And hence the idea of expanding the product lineup of Molecular Materials Informatics to span a larger variety of platforms. While the most prominent software offerings are the mobile apps (iOS and Android), and behind the scenes with increasingly powerful serverside/non-interactive algorithms, the strategic plan has always been to cover the desktop platform, too. The lack of a clear winner in the platform/development space is one of the main reasons it is taking too long (i.e. Windows is big but past its prime, Linux continues to flail but is popular with several very important niche demographics, Mac keeps on winning but needs to hurry up and ditch Objective-C, cross platform tools like Java provide only the lowest common denominator user experience, the continued absence of a viable web runtime rules out browser options… and not to mention all the issues with deployment and installation). Swift promises to resolve the stalemate, and once the worst of its shortcomings are dealt with, it will win by default even if it is ultimately quite mediocre.

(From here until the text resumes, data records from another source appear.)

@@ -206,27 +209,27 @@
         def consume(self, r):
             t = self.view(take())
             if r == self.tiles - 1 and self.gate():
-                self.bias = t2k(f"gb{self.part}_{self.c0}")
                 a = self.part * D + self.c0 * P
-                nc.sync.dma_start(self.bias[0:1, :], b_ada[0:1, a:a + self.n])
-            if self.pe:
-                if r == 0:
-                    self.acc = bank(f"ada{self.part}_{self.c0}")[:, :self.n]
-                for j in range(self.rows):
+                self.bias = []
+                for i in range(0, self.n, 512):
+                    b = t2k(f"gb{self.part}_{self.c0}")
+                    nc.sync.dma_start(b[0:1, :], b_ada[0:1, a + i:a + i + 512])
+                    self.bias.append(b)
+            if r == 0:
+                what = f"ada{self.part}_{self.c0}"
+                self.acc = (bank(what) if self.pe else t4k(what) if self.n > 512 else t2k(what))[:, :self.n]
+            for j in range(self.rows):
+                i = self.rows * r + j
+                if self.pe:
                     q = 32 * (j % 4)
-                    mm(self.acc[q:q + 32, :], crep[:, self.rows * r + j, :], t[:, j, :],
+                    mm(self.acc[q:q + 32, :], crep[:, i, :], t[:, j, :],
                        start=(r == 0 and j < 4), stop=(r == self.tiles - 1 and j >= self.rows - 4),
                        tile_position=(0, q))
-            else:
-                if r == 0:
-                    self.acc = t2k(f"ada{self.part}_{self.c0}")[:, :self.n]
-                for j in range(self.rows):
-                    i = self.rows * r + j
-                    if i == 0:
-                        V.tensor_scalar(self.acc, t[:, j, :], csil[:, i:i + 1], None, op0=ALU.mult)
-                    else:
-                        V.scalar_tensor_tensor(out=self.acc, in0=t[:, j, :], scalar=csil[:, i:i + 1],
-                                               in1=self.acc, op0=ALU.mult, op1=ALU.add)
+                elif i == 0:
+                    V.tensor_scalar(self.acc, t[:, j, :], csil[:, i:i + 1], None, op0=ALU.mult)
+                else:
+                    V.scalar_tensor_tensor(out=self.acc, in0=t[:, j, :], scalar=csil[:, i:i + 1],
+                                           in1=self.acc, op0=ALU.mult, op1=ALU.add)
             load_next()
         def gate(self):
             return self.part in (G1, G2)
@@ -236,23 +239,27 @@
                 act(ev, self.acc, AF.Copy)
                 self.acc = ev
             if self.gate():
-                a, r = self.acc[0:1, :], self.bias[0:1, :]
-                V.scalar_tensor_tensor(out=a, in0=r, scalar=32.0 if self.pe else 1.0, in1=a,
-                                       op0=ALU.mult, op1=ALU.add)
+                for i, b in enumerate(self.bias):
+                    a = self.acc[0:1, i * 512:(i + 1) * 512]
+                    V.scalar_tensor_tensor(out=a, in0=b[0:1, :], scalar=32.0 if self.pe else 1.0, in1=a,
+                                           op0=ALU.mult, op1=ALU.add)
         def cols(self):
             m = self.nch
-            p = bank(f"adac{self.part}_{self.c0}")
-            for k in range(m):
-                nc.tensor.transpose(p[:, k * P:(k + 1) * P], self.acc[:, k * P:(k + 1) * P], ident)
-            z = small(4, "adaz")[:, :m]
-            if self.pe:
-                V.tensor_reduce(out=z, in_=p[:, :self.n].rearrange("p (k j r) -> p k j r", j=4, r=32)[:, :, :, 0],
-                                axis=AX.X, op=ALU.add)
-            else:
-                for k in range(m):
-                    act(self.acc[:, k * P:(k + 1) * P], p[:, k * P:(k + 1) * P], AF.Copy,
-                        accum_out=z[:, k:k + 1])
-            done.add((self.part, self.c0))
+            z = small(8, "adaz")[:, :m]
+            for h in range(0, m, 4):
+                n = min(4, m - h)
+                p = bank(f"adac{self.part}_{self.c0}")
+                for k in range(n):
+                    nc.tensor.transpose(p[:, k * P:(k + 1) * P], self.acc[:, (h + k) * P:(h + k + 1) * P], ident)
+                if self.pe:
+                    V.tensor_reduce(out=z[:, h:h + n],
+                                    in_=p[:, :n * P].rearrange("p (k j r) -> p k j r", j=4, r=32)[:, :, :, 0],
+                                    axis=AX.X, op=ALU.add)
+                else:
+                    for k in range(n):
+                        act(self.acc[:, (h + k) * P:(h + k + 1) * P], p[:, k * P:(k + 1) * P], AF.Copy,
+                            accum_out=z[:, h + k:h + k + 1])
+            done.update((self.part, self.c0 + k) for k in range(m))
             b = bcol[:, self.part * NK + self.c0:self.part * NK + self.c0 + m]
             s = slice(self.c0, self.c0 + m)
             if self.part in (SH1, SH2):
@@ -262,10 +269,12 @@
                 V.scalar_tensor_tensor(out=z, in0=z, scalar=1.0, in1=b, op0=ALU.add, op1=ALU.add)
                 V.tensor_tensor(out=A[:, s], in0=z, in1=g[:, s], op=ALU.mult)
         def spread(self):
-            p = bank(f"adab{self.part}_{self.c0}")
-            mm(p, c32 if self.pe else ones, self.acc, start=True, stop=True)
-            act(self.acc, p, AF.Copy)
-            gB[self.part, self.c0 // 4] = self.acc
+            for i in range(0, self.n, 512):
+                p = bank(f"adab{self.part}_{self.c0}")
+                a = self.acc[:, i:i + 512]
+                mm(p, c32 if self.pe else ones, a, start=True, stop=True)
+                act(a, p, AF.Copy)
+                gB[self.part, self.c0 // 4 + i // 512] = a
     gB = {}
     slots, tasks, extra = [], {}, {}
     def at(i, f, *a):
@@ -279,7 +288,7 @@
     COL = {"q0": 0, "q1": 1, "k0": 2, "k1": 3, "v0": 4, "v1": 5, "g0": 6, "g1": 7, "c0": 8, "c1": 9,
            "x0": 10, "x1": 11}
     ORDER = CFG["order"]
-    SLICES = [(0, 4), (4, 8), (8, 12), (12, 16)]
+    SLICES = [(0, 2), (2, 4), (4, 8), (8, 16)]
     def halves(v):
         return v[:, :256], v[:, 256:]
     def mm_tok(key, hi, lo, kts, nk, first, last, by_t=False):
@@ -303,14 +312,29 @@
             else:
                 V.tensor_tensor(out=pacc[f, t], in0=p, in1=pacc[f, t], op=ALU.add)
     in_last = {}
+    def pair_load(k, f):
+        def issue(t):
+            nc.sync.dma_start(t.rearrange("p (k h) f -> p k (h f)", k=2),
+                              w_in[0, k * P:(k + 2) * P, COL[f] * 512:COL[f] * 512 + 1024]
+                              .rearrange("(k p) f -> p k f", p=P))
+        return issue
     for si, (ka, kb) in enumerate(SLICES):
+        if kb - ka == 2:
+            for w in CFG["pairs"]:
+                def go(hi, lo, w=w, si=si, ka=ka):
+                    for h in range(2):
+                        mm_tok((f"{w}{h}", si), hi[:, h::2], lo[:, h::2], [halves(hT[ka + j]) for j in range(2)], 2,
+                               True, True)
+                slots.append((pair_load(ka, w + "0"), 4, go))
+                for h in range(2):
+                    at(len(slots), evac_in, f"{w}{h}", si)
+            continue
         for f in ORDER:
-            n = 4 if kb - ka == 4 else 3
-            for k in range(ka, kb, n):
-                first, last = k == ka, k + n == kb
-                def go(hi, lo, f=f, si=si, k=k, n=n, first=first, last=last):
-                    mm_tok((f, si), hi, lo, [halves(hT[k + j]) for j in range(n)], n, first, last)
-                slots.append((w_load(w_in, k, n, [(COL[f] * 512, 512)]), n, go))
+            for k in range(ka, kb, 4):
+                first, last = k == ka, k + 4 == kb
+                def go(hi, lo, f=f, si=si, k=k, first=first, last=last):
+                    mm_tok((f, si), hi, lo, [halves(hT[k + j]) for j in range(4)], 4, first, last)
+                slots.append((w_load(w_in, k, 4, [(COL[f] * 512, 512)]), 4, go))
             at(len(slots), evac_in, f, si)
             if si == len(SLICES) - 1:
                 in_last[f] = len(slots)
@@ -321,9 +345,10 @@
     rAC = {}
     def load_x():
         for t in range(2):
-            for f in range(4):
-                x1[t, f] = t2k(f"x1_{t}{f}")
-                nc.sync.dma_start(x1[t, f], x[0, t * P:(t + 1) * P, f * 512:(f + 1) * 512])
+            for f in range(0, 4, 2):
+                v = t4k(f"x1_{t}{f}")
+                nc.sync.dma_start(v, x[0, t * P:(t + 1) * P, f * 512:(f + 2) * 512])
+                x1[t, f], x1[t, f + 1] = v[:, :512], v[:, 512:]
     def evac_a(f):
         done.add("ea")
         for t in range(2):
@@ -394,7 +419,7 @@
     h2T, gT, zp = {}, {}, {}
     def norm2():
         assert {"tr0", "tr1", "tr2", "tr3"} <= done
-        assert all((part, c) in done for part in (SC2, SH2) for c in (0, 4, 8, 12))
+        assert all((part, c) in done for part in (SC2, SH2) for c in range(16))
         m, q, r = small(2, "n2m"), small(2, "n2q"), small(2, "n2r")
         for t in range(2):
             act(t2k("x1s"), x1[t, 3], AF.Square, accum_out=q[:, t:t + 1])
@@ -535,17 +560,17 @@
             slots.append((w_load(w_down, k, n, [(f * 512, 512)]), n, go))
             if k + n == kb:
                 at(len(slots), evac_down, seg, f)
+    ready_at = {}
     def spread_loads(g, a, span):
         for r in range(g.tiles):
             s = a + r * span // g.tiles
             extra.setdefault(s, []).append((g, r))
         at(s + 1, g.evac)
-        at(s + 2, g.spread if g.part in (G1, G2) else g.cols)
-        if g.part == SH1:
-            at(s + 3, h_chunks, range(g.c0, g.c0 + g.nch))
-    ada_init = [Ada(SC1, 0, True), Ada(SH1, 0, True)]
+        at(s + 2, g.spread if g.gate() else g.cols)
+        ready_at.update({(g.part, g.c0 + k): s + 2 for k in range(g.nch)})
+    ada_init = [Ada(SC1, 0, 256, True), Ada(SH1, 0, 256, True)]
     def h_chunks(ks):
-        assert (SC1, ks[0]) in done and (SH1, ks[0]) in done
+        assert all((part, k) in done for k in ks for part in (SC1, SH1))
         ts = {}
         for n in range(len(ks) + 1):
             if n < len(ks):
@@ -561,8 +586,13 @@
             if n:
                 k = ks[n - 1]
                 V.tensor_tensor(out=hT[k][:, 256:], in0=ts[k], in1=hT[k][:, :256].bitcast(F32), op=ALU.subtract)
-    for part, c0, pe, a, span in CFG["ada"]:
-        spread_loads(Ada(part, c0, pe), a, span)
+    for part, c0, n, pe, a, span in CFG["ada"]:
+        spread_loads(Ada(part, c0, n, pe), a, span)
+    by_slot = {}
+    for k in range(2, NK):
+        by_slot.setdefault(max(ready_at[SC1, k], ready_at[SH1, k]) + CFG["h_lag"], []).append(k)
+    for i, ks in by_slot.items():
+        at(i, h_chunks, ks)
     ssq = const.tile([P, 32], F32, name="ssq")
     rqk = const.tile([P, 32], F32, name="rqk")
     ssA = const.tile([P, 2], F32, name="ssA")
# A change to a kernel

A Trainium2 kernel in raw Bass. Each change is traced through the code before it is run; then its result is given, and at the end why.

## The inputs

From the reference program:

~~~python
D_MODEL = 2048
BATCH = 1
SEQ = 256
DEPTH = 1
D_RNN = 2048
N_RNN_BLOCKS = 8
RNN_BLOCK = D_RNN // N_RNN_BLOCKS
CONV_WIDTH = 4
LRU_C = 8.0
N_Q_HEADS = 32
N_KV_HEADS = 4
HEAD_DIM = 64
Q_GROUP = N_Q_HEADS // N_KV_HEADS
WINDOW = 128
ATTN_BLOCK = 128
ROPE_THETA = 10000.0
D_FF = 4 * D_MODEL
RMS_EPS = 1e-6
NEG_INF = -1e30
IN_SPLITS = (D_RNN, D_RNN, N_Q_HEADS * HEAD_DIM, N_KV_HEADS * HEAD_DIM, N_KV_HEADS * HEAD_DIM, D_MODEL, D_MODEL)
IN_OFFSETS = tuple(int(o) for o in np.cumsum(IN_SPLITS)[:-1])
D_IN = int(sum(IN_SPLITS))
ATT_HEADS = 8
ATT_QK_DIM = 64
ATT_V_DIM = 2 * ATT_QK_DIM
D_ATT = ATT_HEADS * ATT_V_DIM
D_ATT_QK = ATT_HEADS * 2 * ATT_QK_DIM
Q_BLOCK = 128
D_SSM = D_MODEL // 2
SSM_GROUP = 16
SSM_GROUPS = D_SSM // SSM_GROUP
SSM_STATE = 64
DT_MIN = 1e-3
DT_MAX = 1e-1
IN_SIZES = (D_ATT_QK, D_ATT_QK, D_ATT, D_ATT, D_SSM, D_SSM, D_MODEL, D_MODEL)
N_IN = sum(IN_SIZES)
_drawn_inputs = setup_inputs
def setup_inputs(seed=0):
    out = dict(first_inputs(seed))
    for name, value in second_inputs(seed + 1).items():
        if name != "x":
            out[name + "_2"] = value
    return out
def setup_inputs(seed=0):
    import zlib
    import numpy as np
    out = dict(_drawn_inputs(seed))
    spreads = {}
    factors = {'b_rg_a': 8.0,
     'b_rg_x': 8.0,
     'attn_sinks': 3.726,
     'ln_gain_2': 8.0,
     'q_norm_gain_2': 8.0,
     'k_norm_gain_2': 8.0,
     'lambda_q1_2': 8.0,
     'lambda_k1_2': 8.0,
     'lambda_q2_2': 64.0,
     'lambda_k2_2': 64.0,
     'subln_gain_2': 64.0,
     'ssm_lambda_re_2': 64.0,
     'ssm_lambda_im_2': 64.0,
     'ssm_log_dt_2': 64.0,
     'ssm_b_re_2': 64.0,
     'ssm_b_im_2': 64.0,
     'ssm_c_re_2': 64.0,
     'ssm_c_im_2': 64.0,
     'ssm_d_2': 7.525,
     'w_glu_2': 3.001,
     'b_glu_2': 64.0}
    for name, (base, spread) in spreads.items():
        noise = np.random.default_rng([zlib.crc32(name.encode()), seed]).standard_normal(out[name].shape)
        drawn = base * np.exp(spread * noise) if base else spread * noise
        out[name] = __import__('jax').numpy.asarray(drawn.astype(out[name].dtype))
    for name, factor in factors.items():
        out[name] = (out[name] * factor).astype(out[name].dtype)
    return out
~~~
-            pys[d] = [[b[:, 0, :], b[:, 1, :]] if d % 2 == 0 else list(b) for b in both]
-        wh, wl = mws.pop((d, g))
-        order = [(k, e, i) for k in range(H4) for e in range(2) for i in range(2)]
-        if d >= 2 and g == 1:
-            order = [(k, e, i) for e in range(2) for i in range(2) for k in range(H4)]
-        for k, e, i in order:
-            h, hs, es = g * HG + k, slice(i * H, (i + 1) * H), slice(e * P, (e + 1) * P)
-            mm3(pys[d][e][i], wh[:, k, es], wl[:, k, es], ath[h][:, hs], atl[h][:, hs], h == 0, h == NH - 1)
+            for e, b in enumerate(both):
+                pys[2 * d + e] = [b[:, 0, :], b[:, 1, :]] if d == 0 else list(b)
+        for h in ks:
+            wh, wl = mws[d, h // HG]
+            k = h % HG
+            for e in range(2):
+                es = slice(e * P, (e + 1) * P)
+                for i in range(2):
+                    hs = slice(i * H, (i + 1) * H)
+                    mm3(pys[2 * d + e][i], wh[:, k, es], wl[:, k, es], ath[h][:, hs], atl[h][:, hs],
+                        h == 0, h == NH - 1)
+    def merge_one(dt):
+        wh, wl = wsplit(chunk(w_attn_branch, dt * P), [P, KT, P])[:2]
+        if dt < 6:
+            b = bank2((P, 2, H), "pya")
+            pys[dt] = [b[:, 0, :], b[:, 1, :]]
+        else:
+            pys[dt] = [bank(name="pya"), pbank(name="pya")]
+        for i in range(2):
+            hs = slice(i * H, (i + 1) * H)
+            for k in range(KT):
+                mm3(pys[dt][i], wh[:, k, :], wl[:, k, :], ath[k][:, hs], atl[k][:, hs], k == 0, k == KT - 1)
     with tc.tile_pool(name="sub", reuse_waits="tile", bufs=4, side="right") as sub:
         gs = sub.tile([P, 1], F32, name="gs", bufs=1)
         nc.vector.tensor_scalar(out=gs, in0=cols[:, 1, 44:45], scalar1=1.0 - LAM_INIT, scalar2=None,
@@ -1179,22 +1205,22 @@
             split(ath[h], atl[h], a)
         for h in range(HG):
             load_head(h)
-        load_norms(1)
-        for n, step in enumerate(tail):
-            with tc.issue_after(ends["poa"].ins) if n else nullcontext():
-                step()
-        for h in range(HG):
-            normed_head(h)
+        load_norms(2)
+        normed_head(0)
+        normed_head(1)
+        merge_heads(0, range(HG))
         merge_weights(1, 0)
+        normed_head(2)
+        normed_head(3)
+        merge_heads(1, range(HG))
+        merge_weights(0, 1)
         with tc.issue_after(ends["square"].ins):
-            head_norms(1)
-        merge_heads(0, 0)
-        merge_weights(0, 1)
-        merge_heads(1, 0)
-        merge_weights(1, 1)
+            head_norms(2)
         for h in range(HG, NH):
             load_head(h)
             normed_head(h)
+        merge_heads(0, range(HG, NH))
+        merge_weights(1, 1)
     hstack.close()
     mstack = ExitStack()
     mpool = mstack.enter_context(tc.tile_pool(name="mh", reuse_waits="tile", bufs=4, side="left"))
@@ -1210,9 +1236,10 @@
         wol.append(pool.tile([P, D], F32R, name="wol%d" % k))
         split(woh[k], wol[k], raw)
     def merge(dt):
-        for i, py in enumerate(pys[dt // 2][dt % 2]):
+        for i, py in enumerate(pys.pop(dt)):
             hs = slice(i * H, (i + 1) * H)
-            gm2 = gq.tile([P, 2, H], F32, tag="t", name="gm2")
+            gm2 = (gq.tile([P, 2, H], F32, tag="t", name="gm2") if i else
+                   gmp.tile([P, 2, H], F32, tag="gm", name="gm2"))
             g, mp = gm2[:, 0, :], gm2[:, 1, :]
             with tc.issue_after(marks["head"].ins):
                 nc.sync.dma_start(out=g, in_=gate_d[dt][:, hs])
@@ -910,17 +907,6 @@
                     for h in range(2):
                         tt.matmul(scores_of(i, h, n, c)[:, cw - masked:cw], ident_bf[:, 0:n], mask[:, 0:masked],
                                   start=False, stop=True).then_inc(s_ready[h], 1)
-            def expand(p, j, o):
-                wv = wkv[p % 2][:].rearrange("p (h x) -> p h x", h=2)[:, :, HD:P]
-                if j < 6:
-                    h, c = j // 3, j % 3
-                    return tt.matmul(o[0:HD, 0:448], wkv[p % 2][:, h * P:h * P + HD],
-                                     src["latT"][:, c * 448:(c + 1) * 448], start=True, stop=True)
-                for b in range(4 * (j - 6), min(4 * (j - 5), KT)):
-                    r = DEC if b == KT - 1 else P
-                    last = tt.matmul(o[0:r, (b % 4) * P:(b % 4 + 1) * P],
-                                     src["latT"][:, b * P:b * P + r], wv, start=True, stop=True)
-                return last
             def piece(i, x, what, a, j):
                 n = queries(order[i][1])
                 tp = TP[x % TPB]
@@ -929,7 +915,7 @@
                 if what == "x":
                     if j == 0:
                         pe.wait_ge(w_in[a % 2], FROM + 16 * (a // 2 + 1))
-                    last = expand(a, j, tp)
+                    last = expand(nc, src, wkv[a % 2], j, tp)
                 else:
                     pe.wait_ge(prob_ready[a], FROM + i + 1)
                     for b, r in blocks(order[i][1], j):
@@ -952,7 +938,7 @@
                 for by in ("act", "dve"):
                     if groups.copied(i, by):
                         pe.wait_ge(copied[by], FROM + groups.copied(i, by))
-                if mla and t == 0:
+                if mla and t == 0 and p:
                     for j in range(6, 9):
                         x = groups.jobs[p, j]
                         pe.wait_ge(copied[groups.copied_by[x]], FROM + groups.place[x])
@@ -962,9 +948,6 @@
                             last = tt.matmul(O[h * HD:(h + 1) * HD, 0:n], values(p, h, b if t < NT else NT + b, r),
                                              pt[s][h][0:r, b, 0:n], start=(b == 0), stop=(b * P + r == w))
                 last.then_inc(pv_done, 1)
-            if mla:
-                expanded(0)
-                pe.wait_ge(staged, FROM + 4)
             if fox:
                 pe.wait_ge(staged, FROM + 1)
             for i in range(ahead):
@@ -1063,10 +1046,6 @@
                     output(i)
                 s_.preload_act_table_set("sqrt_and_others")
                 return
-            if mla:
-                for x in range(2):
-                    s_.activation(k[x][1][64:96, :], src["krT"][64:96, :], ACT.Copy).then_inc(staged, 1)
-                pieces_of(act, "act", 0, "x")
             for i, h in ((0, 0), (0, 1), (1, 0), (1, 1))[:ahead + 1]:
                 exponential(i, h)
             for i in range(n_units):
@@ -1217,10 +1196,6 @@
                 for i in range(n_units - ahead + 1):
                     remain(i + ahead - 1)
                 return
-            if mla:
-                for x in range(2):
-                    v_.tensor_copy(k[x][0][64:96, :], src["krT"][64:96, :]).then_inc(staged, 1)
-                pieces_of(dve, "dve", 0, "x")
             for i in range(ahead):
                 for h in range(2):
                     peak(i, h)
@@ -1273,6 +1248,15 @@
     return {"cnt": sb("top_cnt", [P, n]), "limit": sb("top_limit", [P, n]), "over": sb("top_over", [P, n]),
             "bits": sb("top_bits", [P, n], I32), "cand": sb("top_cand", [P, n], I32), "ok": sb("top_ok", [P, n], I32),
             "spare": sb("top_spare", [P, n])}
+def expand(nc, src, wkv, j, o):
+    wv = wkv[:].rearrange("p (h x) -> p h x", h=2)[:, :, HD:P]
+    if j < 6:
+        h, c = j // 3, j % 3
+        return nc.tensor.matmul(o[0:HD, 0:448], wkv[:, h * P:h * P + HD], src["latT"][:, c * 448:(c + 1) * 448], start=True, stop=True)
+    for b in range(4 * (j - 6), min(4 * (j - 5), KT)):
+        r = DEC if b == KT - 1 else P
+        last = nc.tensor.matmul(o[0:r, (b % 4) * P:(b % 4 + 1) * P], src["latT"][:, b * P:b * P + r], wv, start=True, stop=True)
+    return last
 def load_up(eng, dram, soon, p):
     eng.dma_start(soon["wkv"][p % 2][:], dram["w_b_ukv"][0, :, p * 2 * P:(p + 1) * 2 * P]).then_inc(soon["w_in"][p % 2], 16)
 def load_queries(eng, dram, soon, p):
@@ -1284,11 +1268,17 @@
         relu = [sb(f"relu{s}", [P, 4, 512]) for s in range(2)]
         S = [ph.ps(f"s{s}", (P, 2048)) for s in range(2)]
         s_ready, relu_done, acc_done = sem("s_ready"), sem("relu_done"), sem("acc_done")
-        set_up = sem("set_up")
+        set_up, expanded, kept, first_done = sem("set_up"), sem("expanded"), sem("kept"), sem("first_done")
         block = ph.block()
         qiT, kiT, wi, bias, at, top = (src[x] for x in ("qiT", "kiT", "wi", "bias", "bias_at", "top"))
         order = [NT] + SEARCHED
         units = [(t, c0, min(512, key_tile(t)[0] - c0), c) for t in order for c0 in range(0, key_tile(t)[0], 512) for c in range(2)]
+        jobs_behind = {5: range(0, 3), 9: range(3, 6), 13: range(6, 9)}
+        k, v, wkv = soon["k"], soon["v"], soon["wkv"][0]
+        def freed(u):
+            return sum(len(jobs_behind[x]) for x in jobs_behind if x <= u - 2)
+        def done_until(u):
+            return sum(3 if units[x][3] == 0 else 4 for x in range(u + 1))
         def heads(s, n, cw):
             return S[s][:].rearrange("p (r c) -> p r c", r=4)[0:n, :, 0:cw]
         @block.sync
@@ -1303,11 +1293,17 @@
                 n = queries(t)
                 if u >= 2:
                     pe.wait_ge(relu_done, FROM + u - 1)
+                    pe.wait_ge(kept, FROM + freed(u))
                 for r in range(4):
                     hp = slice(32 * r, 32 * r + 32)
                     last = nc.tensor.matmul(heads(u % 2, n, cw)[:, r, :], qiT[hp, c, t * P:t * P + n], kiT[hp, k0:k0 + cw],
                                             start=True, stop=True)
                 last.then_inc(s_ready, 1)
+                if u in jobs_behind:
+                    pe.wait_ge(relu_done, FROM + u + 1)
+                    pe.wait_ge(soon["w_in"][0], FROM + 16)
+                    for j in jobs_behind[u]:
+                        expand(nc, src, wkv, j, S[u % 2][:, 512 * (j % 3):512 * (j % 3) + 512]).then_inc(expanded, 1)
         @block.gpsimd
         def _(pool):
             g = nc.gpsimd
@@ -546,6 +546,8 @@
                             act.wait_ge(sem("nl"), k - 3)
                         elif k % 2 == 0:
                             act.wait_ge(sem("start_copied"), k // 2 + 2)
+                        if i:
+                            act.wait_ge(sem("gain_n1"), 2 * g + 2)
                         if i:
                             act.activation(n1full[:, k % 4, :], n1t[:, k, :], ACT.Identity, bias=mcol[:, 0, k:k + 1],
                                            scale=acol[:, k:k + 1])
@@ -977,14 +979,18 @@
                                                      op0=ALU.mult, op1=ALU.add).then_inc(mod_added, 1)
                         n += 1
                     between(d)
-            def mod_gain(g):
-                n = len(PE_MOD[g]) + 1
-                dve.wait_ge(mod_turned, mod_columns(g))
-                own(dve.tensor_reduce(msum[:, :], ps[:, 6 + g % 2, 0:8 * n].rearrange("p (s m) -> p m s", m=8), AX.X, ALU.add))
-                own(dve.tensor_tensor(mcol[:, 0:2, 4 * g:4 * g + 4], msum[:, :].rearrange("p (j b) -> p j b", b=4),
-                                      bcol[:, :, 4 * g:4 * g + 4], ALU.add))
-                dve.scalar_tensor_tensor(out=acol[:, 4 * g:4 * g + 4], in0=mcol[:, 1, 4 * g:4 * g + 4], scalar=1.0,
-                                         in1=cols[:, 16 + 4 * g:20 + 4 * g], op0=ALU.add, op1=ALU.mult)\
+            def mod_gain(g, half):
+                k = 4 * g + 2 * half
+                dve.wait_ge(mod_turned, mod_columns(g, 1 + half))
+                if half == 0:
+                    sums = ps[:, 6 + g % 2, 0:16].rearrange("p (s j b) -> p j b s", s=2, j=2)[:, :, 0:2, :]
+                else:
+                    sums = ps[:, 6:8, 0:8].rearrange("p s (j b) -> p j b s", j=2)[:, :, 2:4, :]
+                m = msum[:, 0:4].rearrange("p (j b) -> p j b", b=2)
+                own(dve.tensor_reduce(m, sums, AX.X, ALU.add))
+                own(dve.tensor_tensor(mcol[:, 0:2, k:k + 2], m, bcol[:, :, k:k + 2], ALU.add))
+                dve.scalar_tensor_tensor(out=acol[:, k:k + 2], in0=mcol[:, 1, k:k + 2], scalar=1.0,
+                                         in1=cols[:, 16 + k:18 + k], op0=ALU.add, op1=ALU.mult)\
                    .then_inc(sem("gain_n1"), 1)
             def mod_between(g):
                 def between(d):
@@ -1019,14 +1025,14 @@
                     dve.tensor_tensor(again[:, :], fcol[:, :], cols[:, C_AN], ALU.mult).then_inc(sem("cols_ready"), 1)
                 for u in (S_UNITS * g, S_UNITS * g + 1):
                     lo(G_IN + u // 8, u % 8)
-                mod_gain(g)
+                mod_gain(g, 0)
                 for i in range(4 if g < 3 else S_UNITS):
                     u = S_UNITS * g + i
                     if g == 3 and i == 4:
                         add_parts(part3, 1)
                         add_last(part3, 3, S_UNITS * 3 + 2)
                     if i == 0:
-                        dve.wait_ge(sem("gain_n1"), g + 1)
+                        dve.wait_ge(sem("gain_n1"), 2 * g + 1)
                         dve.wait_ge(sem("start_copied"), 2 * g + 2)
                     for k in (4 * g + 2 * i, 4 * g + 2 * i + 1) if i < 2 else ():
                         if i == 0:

A large amount of the method development work that I do, in order to create cheminformatics algorithms for mobile apps and other platforms, requires me to personally edit molecular datasheets for many different purposes. When working on the desktop, I use the SketchEl open source package, which is written in Java. Recently I improved it so that it is a bit more Mac-friendly, since that’s increasingly becoming my preferred workstation choice, but I am frequently reminded of how much better it would be to have a native Mac replacement. The SketchEl project is extremely bare-bones in terms of algorithmic capacity: the datasheet editor is the absolute minimum necessary to make data entry and collection viewing reasonably straightforward for simple cases. Since the main functionality was finished up many years ago, the algorithms that are available within the proprietary codebases of Molecular Materials Informatics have a great deal of potential to augment it.

So don’t expect XMDS to appear in the Mac appstore in the next few weeks, but depending on a variety of different factors, it may see the light of day in the conceivably near future. Stranger things have happened.